Olhando para o título deste artigo, todos concordaríamos que Ser permite-nos ser mais ricos, do que o Ter. Na prática, porém, num mundo cada vez mais centrado no dinheiro e na competitividade, valorizarmos bastante mais o lado material da vida. Os nossos valores estão completamente invertidos e o Ter tem, cada vez mais, sido uma prioridade para cada um de nós.
Ter uma vida confortável e sem preocupações financeiras é um desejo quase universal. É claro que é necessário ter dinheiro para sustentar as nossas necessidades essenciais e ter uma qualidade de vida no que toca a habitação, saúde, estudos, conforto e segurança. Uma das causas desta preocupação com os bens materiais é a nossa necessidade de nos definirmos pelas nossas posses, de ter mais do que os vizinhos ou amigos, numa competição nada saudável. Atrelamos o nosso valor ao que possuímos, à fama, ao que ostentamos, numa busca incessante pelo que teremos a seguir para demonstrar que o temos. Vivemos num mundo extremamente competitivo, onde buscamos desesperadamente e a todo custo, acumular bens materiais, ter o corpo perfeito, ter mais tempo, ter status e poder. Esquecemo-nos de que, não obstante a fugacidade da vida, o que deveríamos, primeiro, Ser, para depois podermos Ter.
Aquilo que fazemos para ganhar a vida é diferente daquilo que fazemos para ter uma vida. Acreditamos que para Ser alguma coisa temos que Ter um emprego, dinheiro, um carro, ou comer num restaurante “in”. O dinheiro assume uma função de expressão de força, de poder, para compensar a nossa fragilidade interna e as nossas inseguranças. Trabalhamos pelo sustento, porém, para ter uma vida com qualidade, devemos amar, sentir que servimos um propósito e encontrarmos o nosso real significado de Ser. Precisamos de valorizar tudo aquilo que possuímos e não só os bens materiais.

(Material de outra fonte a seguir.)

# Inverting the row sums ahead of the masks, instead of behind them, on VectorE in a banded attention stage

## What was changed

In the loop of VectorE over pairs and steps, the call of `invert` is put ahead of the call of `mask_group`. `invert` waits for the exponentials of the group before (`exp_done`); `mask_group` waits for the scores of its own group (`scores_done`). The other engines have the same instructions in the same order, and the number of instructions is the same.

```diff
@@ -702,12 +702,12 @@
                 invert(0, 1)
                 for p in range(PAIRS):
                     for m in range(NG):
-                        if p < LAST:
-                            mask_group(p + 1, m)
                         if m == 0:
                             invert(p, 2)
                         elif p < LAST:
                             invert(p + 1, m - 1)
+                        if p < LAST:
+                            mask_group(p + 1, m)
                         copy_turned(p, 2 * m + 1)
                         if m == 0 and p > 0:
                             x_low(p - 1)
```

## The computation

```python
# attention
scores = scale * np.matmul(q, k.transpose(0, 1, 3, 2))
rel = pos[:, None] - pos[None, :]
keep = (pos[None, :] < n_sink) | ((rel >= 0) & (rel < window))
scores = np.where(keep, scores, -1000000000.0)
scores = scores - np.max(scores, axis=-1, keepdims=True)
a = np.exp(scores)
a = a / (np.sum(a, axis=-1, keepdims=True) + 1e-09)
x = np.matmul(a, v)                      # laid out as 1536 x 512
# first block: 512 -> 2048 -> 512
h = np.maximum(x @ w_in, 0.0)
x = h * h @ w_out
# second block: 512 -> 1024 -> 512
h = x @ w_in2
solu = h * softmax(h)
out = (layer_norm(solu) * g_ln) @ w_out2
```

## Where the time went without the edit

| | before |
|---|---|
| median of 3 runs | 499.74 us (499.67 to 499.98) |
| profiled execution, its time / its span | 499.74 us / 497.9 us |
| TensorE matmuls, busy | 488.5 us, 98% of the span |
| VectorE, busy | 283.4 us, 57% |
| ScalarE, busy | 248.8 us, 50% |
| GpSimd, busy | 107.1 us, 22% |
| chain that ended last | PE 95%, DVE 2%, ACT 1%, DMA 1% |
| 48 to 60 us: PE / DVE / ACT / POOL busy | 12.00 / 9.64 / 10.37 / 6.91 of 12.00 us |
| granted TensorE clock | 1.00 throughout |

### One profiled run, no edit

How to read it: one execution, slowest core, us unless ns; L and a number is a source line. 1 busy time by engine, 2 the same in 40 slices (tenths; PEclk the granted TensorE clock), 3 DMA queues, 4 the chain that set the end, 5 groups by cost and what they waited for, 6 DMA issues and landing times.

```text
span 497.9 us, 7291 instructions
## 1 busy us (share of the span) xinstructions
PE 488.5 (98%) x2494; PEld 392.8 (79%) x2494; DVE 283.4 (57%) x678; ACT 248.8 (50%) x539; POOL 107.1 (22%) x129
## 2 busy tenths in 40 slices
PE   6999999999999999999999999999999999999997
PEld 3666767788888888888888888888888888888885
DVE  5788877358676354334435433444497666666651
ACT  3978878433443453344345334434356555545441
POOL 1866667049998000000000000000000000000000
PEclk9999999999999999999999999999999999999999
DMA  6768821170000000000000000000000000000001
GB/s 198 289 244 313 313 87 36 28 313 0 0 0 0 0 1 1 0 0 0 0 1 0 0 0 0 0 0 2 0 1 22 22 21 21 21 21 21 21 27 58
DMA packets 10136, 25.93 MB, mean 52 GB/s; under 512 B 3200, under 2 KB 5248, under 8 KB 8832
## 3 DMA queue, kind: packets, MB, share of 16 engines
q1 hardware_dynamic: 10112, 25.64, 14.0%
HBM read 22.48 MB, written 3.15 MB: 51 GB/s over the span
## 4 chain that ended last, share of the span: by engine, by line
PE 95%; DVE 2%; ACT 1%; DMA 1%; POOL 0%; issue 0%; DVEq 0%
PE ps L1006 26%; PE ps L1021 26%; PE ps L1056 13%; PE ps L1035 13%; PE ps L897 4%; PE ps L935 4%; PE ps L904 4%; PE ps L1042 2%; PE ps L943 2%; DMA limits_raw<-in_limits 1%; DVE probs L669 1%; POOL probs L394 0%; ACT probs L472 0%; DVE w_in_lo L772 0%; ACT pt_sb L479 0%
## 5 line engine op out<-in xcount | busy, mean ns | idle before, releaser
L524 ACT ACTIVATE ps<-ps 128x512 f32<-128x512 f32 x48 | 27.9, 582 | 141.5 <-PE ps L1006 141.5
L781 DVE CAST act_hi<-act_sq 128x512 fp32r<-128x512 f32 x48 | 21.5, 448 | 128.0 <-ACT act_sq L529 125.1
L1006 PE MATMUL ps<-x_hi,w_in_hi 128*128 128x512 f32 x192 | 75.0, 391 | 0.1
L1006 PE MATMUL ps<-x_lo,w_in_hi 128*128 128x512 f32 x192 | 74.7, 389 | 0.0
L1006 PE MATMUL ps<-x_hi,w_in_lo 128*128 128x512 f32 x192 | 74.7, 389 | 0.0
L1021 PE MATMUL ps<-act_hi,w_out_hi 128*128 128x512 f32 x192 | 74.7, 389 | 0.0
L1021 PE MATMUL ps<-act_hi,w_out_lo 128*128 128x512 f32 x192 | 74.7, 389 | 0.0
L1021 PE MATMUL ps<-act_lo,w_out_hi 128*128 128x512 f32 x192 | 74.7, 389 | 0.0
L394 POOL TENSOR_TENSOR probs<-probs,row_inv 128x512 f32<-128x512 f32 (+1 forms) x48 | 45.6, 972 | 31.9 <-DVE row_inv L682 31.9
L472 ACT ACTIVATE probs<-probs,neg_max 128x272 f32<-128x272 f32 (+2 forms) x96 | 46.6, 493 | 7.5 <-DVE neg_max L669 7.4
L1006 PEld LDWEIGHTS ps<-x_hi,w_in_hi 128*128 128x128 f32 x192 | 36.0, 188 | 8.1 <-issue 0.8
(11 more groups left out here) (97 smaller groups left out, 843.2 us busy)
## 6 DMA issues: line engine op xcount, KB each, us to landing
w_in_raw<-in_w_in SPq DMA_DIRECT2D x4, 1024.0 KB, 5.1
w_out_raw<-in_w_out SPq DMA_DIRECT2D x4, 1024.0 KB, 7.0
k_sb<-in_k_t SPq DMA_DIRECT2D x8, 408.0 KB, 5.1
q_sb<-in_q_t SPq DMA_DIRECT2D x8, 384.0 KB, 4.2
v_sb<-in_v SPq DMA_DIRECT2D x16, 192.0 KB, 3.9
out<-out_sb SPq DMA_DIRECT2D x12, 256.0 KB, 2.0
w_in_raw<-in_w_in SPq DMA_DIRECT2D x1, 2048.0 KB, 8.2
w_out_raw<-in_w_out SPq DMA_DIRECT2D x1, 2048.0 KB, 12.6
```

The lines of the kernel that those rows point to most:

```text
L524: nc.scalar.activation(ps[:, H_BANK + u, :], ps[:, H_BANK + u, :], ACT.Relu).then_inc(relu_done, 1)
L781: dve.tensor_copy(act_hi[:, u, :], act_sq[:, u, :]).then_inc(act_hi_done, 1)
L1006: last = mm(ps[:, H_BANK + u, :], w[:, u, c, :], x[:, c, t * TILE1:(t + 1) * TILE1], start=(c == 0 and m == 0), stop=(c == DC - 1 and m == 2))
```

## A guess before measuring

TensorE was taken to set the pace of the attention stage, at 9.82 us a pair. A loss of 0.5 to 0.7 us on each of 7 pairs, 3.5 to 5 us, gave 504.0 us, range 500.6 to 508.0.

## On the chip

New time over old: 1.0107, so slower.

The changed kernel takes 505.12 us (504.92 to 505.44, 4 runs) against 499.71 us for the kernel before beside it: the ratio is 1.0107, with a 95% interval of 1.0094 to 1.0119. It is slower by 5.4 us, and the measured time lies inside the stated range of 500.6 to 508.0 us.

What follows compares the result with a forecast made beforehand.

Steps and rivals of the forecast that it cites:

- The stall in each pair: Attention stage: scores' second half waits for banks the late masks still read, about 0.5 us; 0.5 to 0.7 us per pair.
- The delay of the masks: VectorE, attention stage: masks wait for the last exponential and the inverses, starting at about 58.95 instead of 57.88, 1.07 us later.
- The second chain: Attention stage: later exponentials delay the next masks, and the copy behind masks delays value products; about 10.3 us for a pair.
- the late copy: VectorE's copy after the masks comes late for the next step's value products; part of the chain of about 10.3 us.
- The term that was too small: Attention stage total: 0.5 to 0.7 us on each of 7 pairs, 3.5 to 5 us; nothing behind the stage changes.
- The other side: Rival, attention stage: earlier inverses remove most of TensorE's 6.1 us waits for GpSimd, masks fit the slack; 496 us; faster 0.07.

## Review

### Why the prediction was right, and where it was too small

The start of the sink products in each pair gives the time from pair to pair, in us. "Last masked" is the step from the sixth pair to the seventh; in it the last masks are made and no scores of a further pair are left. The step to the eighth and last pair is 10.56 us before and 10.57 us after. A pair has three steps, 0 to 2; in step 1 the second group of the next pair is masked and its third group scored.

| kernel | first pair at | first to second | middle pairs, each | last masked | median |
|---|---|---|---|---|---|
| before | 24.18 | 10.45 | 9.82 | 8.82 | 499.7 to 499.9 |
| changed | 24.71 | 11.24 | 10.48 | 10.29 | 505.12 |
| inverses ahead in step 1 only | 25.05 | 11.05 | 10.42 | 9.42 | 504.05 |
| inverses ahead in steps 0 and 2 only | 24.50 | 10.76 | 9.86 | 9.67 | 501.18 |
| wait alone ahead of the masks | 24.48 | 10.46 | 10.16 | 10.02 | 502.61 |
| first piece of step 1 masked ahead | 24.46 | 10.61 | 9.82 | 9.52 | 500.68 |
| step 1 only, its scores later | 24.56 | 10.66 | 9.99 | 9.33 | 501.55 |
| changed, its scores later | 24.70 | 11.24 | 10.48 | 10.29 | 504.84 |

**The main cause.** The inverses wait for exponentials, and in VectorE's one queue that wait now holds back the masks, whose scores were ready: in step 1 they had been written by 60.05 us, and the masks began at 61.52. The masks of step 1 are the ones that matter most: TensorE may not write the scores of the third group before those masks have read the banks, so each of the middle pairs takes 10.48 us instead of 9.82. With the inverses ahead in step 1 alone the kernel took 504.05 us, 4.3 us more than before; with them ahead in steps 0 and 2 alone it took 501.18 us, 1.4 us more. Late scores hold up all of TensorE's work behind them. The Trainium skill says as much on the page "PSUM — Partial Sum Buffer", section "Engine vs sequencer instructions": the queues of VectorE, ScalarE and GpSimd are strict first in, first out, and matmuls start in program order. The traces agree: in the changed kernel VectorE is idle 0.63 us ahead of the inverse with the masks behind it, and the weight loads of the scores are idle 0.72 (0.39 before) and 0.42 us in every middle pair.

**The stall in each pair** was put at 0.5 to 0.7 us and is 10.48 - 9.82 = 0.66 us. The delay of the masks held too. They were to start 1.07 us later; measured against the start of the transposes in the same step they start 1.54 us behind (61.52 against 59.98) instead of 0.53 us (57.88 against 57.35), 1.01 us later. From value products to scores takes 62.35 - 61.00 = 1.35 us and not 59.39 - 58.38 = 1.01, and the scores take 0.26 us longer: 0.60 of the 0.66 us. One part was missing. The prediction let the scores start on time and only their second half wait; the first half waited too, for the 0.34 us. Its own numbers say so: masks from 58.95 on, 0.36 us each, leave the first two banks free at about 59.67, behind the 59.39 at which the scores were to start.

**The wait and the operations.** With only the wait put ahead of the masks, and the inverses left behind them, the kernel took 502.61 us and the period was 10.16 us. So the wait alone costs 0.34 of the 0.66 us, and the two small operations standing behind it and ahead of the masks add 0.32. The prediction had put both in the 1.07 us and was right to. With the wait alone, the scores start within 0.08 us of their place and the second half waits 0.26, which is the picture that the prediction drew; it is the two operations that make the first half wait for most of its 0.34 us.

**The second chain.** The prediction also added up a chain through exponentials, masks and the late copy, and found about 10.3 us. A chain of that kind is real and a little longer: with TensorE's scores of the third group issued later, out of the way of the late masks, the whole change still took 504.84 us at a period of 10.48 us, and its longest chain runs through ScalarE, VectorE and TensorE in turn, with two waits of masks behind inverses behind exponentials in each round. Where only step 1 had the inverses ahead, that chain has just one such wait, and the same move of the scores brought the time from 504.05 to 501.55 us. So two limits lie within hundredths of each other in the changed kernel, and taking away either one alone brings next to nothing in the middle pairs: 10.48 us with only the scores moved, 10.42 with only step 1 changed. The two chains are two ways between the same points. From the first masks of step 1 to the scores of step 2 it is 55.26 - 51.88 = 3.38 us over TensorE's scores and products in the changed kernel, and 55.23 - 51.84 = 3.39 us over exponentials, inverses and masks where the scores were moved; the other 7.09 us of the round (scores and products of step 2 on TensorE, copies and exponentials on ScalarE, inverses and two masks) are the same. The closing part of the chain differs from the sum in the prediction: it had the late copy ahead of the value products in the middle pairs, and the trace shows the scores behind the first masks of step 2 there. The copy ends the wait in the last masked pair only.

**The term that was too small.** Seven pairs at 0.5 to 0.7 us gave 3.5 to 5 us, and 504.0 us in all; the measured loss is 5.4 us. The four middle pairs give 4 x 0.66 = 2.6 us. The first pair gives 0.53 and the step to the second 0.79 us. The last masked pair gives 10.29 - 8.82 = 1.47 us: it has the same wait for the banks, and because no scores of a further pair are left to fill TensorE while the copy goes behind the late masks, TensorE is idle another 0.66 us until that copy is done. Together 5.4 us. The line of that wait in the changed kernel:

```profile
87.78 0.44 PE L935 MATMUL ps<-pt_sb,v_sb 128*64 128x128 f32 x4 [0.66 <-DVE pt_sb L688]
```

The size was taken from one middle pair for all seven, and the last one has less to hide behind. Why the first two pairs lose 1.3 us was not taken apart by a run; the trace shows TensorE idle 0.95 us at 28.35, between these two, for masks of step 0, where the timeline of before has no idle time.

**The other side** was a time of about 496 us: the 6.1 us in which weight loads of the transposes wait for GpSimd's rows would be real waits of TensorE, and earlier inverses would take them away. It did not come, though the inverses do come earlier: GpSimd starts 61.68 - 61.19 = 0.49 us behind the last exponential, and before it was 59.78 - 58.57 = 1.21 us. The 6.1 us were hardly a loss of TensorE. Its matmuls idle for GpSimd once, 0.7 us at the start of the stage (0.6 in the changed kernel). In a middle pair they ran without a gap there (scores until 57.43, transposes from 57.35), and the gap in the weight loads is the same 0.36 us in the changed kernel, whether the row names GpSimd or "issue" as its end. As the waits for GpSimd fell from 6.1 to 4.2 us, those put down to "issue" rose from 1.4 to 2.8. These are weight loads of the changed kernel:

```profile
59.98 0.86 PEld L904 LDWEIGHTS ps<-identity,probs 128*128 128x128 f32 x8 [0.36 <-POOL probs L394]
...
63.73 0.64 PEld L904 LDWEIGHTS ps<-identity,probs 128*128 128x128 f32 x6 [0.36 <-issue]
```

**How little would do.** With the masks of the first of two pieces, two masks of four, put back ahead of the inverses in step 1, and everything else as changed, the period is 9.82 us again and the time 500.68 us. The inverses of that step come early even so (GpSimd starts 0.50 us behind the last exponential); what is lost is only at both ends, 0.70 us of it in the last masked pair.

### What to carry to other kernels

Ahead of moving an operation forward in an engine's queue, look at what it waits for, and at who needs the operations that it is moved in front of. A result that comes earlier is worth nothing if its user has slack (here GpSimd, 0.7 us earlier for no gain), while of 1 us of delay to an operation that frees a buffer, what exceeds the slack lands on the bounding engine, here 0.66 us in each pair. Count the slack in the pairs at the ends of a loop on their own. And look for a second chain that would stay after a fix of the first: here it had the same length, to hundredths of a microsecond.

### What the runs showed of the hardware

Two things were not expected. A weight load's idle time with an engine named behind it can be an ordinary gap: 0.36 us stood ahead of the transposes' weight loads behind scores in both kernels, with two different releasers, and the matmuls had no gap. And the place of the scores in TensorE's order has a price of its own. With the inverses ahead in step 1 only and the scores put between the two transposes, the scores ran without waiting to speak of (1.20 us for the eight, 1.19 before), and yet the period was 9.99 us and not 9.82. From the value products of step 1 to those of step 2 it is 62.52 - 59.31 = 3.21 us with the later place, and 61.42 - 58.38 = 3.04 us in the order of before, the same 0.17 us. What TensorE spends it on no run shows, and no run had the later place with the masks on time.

Acreditamos plenamente que o Ser tem que se sobrepor ao Ter. Sabemos que não é o sentimento dominante neste século, preocupado com uma globalização essencialmente financeira e especulativa, pelo vírus da ganância alojado na mente de cada um de nós por uma visão maniqueísta das relações humanas, que pretende conduzir-nos para perigosos desvios militaristas. Existe ainda um choque de civilizações e religiões obsoleto, retrógrado, sem cabimento e sem esperança, causador de tanto sofrimento e morte. O Ter é ilusão, é pura aparência, é efemeridade, é indiferença, é intolerância, é enfermidade, é solidão. O Ter não tem esperança, porque se esgota nele próprio, alimenta-se dele próprio, exigindo sempre mais Ter.
Precisamos de descobrir outros valores, que de verdade tragam mais autoconfiança, segurança e satisfação interna. Precisamos de sair desta quadratura do círculo, para este não senso que alguns tentam erguer como um novo paradigma, temos de fazer uma inversão de marcha em direção ao Ser. Ser é humanidade, consciência social, livre arbítrio, liberdade, igualdade, fraternidade, solidariedade, cultura, preocupação ambiental, ecumenismo, tolerância, aceitação e preocupação do outro. Este é o nosso pensamento, a nossa opção, porque acreditamos que, quando Somos, ficamos muito mais felizes do que quando Temos. O Ser não se acaba, nem se perde com o tempo, mas o Ter pode terminar logo. O Ser é eterno, o Ter é passageiro e, mesmo que dure por muito tempo, pode não trazer a felicidade. Por isso, achamos importante começarmos a tentar, todos os dias, a Ser e não Ter. Só e apenas isso. Tentar Ser.
Numa altura em que Temos mais do que achamos e que, para nosso bem, também Somos mais do que Temos ideia, há que Ser mais no Ter menos. É assim que todos somos melhores, para nós e para os outros.